### What the task asks
Check each line of the listing below for the string "takes", then copy every line that has it.

### Provided entries
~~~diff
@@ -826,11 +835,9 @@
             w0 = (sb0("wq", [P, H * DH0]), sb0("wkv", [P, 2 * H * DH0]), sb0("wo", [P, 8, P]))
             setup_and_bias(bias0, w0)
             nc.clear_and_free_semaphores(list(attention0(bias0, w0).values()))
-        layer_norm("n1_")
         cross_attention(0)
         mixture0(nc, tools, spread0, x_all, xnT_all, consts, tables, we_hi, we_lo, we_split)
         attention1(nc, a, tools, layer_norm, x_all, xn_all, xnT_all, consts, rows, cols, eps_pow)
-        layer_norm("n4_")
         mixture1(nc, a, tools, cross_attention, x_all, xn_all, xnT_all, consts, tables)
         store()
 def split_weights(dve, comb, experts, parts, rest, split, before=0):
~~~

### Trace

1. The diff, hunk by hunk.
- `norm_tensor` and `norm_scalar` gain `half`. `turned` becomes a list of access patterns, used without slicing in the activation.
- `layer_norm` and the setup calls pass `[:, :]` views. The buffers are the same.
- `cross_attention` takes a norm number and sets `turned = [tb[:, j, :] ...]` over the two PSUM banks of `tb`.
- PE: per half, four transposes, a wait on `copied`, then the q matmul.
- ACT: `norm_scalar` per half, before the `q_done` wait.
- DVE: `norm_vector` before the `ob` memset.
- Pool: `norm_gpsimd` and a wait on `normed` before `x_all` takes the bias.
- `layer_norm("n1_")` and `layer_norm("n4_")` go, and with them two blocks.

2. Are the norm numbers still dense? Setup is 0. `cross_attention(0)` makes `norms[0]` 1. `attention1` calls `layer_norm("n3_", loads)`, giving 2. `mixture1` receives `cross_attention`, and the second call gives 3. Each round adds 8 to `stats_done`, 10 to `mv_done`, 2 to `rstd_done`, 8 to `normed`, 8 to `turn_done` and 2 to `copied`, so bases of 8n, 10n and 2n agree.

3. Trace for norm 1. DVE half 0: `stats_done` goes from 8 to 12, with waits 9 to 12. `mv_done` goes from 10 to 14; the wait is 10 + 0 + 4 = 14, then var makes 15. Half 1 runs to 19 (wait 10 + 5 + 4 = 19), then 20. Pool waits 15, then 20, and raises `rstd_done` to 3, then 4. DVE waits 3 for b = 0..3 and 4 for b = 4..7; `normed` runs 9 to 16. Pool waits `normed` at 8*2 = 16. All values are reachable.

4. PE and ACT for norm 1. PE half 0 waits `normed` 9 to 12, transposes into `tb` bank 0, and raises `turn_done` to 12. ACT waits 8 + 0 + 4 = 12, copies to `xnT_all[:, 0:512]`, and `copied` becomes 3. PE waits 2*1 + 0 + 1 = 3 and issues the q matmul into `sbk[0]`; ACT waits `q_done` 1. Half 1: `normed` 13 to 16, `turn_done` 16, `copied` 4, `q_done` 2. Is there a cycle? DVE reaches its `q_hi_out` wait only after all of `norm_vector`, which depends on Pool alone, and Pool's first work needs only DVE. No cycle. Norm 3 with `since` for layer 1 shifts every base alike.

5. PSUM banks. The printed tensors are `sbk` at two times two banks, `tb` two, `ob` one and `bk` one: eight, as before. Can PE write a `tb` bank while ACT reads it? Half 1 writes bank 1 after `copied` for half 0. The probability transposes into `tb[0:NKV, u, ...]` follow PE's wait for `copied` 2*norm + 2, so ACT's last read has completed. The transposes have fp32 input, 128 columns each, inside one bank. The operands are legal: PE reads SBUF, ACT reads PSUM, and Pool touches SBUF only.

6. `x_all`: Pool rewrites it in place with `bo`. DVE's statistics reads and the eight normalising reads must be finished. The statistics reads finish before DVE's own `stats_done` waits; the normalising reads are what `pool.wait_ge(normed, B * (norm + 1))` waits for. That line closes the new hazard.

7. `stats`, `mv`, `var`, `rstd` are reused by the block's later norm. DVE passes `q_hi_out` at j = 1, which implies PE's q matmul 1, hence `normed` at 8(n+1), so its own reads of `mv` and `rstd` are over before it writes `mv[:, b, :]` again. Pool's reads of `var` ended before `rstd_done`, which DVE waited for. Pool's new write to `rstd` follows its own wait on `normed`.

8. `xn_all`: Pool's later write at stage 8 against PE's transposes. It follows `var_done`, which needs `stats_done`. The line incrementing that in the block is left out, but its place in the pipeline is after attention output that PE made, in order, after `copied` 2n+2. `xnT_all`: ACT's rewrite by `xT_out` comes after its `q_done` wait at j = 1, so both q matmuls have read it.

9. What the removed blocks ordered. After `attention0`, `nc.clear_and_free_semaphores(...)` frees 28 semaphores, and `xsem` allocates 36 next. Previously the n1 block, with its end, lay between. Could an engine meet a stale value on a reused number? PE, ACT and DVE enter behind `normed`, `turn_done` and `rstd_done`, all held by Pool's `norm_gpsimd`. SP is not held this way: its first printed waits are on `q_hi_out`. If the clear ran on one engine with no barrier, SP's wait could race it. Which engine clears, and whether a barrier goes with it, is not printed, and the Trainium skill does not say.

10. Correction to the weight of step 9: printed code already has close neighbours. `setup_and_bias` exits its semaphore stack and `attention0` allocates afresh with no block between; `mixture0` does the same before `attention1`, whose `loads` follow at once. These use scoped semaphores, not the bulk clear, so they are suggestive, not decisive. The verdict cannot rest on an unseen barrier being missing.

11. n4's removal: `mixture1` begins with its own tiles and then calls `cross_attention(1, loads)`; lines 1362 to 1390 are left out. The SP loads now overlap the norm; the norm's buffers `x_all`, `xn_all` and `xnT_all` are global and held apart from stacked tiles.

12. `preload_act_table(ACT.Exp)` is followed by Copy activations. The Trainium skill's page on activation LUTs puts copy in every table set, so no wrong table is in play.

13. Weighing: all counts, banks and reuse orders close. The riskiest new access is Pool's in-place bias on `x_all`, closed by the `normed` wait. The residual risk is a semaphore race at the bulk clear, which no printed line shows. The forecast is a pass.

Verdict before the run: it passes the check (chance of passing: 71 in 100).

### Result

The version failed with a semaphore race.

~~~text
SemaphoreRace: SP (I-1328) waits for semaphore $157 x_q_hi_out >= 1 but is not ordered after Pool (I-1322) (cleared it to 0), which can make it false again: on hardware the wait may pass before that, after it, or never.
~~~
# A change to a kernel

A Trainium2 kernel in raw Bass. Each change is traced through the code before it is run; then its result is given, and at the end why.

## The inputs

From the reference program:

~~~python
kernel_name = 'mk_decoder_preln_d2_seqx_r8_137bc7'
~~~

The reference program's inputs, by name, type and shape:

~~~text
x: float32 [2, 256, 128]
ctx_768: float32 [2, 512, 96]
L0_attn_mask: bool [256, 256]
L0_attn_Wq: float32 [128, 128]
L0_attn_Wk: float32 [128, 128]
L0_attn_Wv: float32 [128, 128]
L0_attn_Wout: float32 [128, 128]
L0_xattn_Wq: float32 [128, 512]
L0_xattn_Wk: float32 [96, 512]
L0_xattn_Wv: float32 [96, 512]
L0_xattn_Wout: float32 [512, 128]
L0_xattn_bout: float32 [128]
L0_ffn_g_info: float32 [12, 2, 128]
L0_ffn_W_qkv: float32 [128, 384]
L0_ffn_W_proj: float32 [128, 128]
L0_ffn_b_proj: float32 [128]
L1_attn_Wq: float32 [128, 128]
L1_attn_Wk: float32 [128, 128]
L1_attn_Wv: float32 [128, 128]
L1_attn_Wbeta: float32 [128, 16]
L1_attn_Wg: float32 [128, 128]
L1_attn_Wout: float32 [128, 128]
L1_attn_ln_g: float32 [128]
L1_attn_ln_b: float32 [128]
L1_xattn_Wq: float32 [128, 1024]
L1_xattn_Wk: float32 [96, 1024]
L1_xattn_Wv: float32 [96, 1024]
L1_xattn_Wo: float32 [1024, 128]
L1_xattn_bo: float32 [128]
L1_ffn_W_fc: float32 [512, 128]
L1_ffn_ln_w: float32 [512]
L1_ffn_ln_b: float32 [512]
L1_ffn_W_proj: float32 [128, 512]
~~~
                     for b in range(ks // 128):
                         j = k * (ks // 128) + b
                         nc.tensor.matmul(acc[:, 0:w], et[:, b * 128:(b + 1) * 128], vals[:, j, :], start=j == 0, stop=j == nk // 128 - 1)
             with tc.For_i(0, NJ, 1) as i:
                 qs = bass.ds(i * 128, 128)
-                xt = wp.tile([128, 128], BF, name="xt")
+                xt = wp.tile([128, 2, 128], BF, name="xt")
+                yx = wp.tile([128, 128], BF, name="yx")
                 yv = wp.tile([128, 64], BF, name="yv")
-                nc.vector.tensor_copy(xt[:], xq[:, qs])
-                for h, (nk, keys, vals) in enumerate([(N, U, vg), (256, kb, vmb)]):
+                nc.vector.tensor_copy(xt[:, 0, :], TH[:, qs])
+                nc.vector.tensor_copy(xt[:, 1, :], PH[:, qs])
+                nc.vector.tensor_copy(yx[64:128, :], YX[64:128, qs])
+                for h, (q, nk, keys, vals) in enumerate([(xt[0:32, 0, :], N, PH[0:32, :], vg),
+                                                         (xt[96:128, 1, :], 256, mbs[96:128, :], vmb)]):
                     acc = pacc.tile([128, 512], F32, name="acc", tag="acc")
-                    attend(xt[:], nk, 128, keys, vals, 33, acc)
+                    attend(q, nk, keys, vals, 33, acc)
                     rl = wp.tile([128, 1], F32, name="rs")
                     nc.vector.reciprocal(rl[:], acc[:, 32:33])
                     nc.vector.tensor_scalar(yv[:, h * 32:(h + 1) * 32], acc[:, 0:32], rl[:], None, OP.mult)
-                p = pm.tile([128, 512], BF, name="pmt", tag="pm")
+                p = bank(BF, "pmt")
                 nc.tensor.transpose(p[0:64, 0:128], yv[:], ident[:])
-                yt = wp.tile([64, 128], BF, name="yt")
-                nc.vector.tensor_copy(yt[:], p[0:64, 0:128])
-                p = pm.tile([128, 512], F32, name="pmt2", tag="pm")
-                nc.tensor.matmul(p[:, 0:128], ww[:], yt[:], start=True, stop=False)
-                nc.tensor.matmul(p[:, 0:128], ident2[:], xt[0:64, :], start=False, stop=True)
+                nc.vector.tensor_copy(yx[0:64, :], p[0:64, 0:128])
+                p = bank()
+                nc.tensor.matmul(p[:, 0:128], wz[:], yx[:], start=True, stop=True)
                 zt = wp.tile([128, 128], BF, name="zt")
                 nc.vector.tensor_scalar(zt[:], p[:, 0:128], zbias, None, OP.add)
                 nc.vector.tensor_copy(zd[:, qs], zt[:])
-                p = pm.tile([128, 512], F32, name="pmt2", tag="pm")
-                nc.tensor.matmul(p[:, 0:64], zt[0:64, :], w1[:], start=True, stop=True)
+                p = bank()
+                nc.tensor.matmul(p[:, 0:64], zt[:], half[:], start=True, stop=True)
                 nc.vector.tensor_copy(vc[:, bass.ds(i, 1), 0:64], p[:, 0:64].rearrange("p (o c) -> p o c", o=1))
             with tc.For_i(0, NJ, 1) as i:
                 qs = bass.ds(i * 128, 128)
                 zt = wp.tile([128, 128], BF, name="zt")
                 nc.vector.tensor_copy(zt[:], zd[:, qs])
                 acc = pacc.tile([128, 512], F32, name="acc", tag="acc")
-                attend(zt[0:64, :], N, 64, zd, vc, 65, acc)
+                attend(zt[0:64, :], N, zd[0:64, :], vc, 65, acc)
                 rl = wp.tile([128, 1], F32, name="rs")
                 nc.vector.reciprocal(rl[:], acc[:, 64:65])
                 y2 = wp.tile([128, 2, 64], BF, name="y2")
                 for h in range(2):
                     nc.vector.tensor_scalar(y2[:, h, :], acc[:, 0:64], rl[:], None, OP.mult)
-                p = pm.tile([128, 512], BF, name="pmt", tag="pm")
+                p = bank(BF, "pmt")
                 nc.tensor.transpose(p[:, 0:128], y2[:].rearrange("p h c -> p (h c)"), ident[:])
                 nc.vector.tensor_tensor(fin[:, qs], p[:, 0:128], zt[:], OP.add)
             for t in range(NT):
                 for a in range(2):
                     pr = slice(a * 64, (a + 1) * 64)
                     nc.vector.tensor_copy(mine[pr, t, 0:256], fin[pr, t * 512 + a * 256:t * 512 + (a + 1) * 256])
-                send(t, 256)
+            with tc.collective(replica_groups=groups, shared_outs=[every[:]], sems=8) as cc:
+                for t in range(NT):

### The completed task
- `cross_attention` takes a norm number and sets `turned = [tb[:, j, :] ...]` over the two PSUM banks of `tb`.
- Pool: `norm_gpsimd` and a wait on `normed` before `x_all` takes the bias.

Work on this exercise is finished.